TECHNICAL FIELD AND BACKGROUND ARTThe present invention relates to micro-machined relays, and more specifically to micro-machined relays that separate the gate voltage from the source voltage.
Relays are used in circuit design to provide a true switch having two states: completely-on and completely-off. This type of switch is in direct opposition to MOS based switches that have a voltage region in which the switch is partially on or partially off. Relays provide the benefit of a low-on resistance and a high-off resistance, whereas MOS based switches leak current and have a high-on resistance.
A micro-machined relay includes a source, drain, a conductive beam structure, and a gate. The micro-machined relay closes when a potential between the beam structure and the gate creates an electrostatic force that bends the beam so that the source and drain are electrically connected. In prior art micro-machined relays, the closure voltage was tied to the signal voltage. For example, if 30V were required to make a firm closure of the micro-machined relay, so that the signal can pass between the source and the gate and the signal voltage is + or −2V, the voltage applied to close the switch must be at least 32V. As signal voltages increase, for example to + or −15V, then the switch must be able to supply a voltage of 45V and can see a maximum voltage of 60V. In a micro-machined relay structure, this amount of voltage can break the beam of the relay.
SUMMARY OF THE INVENTIONIn a first embodiment of the invention there is provided an improved micro-machined relay.
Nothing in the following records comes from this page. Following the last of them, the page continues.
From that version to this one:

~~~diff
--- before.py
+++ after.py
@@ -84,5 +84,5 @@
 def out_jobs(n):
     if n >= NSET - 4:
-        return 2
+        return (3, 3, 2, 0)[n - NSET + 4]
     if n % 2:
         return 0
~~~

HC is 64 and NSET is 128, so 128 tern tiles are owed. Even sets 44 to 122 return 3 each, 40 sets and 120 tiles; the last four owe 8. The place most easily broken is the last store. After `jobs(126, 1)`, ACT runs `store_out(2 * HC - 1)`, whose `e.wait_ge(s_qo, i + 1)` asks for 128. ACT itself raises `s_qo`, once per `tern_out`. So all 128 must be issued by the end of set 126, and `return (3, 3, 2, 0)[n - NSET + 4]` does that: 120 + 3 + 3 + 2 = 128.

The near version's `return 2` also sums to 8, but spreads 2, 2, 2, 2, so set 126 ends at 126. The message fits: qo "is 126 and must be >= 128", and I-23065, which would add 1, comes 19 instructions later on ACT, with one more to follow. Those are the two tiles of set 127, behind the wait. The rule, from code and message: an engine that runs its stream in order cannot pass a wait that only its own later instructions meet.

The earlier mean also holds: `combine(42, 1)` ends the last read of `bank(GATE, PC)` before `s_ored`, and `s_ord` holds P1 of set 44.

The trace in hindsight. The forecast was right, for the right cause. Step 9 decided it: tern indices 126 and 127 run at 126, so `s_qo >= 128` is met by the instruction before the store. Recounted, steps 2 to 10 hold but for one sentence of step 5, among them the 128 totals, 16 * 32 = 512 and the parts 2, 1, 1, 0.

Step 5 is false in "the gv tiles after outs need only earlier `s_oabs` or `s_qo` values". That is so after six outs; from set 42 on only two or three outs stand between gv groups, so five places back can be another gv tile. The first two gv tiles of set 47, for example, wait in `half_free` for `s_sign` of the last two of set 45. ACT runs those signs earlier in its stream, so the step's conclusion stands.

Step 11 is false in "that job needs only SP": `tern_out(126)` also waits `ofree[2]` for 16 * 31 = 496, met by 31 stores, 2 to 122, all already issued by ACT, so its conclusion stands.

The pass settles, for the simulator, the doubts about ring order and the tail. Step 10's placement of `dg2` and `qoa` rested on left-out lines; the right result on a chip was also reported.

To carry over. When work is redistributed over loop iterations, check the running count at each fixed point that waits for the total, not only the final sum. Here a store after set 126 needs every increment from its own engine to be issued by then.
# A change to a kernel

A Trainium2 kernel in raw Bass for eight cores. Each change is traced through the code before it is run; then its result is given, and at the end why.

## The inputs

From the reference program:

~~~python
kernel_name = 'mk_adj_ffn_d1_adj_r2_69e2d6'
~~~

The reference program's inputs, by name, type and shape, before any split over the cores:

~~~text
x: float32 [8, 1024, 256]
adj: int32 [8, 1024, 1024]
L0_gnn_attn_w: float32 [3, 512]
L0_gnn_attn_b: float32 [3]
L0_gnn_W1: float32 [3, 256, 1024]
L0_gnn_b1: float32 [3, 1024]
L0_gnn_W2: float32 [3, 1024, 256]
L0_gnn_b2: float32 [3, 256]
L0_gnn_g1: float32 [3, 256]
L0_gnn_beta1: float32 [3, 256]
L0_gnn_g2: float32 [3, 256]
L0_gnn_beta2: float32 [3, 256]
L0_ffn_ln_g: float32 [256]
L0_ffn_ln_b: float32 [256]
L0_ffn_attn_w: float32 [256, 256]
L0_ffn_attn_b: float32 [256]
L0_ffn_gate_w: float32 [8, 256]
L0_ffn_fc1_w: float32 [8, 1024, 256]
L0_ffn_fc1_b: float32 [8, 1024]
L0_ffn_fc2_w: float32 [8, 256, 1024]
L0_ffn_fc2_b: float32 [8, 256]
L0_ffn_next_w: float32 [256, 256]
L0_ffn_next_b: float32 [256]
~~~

The relay includes a micro-machined beam capable of carrying an electric signal and having a contact point on a closure side of the beam. The beam is cantilevered, electrically coupled to a first electrical transmission path, and suspended above a second electrical transmission path. An insulation layer resides on a portion of the closure side of the beam and an electrical conductor is coupled to a least a portion of the insulation layer. An actuation potential, such as a switchable current source, creates a potential between the electrical conductor and the actuation potential that is capable of deflecting the beam, so that the contact point comes into contact with the second electrical transmission path. In such an embodiment, the actuation potential need not account for the possible signal in the transmission path, because the actuation potential is decoupled from the transmission path.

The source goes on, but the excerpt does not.